Comments (0) Africa, Economy, Featured

U.S companies are just “scratching the surface” of business opportunity in Africa, effectively leaving an expanding market wide open for China, according to advocates for boosting trade, including President Barack Obama. Dismissing the economic slowdown of some African nations as temporary, experts at the second U.S.-Africa Business Forum pointed to the potential offered by an expanding middle class, untapped mineral wealth and expanses of uncultivated farmable land on the continent. Among those urging more trade between the United States and Africa was President Obama, who spoke to the forum in New York on Sept. 21. “We are making progress but we are just scratching the surface,” Obama said. “There is still so much untapped potential.”

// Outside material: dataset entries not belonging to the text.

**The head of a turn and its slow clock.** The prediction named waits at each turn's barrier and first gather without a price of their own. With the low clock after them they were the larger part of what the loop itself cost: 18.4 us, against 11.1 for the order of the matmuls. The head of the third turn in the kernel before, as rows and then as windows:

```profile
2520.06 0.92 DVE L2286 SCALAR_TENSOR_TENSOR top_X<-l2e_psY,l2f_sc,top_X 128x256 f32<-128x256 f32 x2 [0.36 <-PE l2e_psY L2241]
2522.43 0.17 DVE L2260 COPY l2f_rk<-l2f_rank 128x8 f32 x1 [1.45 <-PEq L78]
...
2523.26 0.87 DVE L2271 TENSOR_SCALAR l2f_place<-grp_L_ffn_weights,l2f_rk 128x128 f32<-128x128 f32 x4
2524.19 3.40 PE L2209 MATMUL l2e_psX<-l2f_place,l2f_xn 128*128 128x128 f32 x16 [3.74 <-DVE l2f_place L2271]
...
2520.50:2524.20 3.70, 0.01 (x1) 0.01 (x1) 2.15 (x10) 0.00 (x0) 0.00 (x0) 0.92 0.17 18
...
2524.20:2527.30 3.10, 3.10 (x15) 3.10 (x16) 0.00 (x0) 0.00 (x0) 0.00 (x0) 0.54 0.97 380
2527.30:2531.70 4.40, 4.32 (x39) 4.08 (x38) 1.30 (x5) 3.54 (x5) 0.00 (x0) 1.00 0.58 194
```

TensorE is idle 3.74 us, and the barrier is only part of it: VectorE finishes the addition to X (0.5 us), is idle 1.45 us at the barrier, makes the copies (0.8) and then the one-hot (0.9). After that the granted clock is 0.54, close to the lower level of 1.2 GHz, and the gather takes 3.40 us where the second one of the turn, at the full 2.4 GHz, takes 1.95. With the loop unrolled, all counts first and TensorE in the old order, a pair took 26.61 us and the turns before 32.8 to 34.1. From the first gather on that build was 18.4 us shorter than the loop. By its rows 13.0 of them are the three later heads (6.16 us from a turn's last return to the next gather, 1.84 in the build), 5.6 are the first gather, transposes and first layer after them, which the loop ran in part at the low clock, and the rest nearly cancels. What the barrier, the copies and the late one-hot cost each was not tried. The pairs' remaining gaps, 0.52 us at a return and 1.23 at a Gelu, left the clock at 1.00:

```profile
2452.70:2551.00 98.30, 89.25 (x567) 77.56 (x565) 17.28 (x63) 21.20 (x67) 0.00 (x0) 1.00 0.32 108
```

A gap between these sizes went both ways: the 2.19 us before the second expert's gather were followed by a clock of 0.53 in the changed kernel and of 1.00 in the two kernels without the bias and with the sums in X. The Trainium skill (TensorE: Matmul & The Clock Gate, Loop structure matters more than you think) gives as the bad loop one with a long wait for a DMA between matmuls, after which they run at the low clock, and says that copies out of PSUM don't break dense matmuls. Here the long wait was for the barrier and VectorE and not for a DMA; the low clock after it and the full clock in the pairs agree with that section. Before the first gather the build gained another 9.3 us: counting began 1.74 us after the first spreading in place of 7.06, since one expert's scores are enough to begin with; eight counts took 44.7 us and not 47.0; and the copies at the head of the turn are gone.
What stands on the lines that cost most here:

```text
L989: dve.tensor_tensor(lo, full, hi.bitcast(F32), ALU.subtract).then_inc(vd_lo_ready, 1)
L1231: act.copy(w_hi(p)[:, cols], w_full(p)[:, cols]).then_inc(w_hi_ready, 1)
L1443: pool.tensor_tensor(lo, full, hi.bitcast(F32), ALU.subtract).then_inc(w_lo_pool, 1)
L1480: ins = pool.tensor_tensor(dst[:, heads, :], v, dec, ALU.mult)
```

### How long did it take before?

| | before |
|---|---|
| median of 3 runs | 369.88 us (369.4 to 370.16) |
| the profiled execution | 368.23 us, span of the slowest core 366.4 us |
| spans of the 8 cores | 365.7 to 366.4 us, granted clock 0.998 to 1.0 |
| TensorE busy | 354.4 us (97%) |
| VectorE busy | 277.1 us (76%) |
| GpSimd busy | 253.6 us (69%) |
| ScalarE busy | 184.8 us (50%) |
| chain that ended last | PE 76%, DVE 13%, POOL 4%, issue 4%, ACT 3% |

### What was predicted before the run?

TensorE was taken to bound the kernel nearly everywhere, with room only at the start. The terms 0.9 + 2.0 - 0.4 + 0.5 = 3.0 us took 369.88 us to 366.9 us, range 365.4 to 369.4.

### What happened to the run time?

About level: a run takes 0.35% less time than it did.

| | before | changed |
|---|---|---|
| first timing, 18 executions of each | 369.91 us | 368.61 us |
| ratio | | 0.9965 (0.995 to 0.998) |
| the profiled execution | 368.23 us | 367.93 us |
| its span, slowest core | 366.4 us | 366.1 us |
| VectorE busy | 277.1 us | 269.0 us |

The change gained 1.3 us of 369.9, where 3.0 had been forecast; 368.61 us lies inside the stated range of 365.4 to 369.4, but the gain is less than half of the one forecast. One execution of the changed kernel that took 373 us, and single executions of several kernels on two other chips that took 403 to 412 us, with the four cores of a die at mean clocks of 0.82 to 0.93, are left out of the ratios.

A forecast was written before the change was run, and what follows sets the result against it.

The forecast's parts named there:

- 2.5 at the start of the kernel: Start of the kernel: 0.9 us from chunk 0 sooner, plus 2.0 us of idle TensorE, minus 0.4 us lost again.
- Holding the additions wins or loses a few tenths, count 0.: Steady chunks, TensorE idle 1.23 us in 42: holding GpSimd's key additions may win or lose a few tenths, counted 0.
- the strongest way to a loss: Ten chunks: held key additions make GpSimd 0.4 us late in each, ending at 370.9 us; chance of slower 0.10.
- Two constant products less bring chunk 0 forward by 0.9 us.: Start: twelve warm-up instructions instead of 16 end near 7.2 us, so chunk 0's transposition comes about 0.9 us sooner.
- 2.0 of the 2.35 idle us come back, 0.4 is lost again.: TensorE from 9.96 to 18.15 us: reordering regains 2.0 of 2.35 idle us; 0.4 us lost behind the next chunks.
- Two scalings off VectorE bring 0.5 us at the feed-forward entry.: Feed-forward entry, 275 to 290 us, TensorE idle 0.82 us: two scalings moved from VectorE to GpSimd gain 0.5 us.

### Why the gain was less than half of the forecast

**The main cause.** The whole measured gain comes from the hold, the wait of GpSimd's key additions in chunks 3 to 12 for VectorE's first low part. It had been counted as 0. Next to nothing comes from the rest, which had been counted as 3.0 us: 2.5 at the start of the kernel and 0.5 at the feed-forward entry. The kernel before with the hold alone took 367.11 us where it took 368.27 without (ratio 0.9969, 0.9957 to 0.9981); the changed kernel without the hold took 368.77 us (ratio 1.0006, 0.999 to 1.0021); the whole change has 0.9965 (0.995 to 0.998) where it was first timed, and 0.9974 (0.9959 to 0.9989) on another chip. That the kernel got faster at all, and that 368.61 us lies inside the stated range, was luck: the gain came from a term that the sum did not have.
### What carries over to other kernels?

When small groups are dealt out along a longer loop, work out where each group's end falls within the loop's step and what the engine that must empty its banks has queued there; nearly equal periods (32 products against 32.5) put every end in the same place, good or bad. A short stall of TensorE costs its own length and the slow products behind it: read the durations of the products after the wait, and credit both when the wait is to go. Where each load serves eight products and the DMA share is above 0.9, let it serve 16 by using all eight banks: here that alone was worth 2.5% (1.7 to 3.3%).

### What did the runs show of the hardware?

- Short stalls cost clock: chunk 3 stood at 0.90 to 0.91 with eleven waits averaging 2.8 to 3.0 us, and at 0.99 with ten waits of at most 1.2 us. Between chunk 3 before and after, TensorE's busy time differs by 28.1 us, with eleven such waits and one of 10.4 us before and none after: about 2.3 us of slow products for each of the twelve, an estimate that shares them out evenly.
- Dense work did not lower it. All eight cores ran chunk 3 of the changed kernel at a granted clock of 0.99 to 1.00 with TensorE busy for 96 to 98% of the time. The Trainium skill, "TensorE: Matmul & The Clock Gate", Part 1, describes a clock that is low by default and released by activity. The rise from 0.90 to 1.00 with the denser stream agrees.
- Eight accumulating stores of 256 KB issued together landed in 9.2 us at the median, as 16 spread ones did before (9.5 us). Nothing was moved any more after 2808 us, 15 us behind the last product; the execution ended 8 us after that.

Share of trade remains small

Obama and others pointed to significant growth in trade between the United States and Africa. But experts noted that economic activity is tiny as a share of total trade on either side. Sub-Saharan Africa accounted for only one percent of all U.S. trade in 2015. While 5.6 percent of Africa’s trade was with the United States, that amount is much smaller than the more than 19 percent of the continent’s trade with China, which has stepped up economic ties with Africa in recent years. According to the Obama administration, American and African countries have made deals worth $15 billion since the first U.S.-Africa Business Forum two years ago. Another $9 billion in deals were announced at the forum.

U.S. investment grows

American investment in Africa grew by 70 percent with major companies including Google and FedEx increasing their presence on the continent. African nations, meanwhile, have encouraged increased trade and business development by cutting red tape and promoting political stability. The Obama administration has pushed initiatives to double access to power and offer preferential trade terms in order to help the continent develop its manufacturing and agricultural sectors.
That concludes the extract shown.